Entering edit mode
4.4 years ago
ocortes
•
0
Hi all,
I am using for the first time bbmerge and I do not know exactly how to understand my results. I would be very greatfully if someone can help me. I have paired end reads and I am running two commands to merge the reads in a single fastq file, first repair.sh and then bbmerge.sh.
This is a good merging result or If I understand the output well, I am losing 67% of the reads? Can I do something to improve the merging results?
Thanks in advance
repair.sh
is only needed if your reads were out of sync in R1/R2 files. With merging it is best to start with original files (even before doing any trimming). If you did not do that then I suggest that you runbbmerge.sh
on your original data files.Merging will only work if your reads were designed to do that i.e. length of sequencing was longer than the size of the insert.
Thanks for your quick answer. I run first bbmerge.sh but I got this message:
So I run first repair.sh and with the ouput files I run bbmerge.sh, this makes sense?
Thanks!
This is the reason why I suggested that you should run
bbmerge.sh
on original data files.If your files were out-of-sync then
repair.sh
will indeed fix that part up.Sorry but I am not sure that yuo can see the image inserted, this are the results:
Based on these results you can see that there are ambiguous overlaps where a large % of reads that BBMerge is not able to confidently resolve. You can see that there seems to be a wide range of insert sizes in your data.

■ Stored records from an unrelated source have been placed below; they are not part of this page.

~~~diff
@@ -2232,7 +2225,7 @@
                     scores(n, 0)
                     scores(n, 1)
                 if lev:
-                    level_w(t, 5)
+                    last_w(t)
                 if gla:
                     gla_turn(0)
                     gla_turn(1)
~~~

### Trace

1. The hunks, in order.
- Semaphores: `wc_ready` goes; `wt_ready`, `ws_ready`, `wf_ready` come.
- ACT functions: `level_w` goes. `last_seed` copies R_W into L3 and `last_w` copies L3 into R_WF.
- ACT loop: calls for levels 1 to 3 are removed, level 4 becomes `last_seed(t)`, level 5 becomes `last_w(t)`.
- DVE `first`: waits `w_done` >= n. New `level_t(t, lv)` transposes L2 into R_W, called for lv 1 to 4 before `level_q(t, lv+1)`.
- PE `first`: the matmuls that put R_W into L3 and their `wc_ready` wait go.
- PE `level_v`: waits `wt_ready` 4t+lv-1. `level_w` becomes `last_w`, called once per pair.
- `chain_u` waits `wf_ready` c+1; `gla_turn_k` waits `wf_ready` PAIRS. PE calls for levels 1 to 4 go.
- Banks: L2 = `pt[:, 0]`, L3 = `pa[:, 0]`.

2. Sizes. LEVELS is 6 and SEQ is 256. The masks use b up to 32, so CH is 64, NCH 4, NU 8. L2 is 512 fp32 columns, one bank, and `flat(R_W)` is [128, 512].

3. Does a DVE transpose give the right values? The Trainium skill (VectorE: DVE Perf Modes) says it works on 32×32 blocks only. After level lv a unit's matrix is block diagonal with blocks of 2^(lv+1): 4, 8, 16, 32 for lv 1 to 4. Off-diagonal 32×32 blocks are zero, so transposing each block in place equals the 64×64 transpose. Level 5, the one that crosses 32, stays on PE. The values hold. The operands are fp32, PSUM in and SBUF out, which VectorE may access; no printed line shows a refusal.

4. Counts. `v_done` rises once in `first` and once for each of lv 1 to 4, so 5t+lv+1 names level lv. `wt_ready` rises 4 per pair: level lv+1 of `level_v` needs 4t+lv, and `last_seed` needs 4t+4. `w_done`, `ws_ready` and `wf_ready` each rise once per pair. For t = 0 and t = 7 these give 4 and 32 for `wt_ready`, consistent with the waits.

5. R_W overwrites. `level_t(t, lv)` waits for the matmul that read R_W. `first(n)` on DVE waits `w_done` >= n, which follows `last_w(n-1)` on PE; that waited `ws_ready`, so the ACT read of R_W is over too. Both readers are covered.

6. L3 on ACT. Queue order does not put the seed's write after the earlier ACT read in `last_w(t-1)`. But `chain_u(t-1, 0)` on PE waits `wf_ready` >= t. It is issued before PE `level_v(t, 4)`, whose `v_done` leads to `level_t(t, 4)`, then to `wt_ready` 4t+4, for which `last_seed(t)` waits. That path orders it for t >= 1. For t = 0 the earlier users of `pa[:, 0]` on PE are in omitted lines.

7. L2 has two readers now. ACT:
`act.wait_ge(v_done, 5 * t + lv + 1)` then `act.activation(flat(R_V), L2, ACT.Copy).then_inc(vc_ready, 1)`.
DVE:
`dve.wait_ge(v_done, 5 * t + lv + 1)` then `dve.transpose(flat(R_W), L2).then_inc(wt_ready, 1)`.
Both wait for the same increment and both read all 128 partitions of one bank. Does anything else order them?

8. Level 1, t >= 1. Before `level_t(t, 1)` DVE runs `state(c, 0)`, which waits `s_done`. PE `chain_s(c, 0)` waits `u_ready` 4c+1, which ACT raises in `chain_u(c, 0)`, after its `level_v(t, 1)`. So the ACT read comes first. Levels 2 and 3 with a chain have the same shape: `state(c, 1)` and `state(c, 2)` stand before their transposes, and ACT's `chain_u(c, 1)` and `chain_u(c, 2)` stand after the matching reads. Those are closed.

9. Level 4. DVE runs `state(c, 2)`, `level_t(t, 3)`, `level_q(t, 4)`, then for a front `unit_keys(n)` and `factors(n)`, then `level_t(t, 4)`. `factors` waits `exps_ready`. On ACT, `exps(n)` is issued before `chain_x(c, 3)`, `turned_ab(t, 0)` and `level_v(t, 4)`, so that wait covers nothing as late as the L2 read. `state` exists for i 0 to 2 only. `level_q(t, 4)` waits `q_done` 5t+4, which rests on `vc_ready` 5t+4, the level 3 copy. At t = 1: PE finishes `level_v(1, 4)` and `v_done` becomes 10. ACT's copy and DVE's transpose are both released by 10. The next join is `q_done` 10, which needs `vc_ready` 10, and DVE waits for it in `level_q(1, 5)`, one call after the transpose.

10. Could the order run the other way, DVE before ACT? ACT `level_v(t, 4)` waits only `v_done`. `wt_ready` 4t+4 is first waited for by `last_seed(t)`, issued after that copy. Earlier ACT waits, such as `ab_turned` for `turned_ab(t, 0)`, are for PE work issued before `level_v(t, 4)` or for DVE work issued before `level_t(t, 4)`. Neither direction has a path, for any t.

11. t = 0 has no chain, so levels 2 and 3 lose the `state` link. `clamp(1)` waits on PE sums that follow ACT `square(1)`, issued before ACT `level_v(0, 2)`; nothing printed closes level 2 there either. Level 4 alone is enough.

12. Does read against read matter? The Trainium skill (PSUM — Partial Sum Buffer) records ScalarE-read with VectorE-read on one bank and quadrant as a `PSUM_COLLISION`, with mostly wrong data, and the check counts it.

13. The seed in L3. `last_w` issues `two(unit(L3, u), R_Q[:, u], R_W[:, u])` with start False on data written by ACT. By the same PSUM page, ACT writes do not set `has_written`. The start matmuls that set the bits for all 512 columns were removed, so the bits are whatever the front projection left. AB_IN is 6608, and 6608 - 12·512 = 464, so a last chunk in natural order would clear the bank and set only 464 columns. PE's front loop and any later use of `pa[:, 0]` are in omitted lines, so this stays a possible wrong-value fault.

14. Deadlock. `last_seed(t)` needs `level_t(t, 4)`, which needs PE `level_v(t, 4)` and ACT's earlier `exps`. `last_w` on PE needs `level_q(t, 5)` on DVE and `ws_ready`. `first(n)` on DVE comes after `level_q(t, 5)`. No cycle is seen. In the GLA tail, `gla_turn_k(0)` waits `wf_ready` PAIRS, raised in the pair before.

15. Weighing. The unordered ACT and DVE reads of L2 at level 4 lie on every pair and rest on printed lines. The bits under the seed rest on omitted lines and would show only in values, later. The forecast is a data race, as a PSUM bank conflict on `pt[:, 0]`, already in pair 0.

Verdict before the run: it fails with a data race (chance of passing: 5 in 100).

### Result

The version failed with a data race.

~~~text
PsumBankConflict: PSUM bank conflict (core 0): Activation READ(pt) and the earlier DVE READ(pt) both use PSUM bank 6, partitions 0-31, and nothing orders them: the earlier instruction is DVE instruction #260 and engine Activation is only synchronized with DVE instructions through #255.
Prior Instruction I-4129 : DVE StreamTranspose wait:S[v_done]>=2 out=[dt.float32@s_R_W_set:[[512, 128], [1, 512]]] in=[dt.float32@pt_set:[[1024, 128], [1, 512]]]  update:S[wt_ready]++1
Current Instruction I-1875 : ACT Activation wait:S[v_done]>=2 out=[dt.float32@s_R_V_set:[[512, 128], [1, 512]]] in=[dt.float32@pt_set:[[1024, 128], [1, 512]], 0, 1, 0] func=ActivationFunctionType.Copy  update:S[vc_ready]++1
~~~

What kind of an experiment is this (16S amplicons)?
There are bovine genomic sequences. I have a .bam and .bai file for each chromosome and each file has sequences of 42 animals First I run: picard.jar SamToFastq INPUT=chr6.bam OUTPUT_PER_RG=true RG_TAG=ID OUTPUT_DIR=dir_location VALIDATION_STRINGENCY=LENIENT
and then with the fastq files of each aniaml (animal1_1.fastq; animal1_2_fastq, and so on until 42 aniamls) I run repair.sh and then bbmerge.sh
Thanks!
P.D. Sorry for my questions....perhaps are so dumbs...but I am begining with genome sequence analysis
Not sure why you are trying to merge the reads if these are plain genomic sequences. Merging reads only makes sense when there is a specific reason to do that. For example in 16S amplicon sequencing.
What it is that you want to do with this data? Sounds like data is already aligned since you have SAM files?
SNP calling among the 42 genomic sequences using HaplotypeCaller As I have paired end reads (forward and reverse) I assume that the first step it is to merge both reads in a single one but just this afternoon I have read that it is not neccesary, sorry....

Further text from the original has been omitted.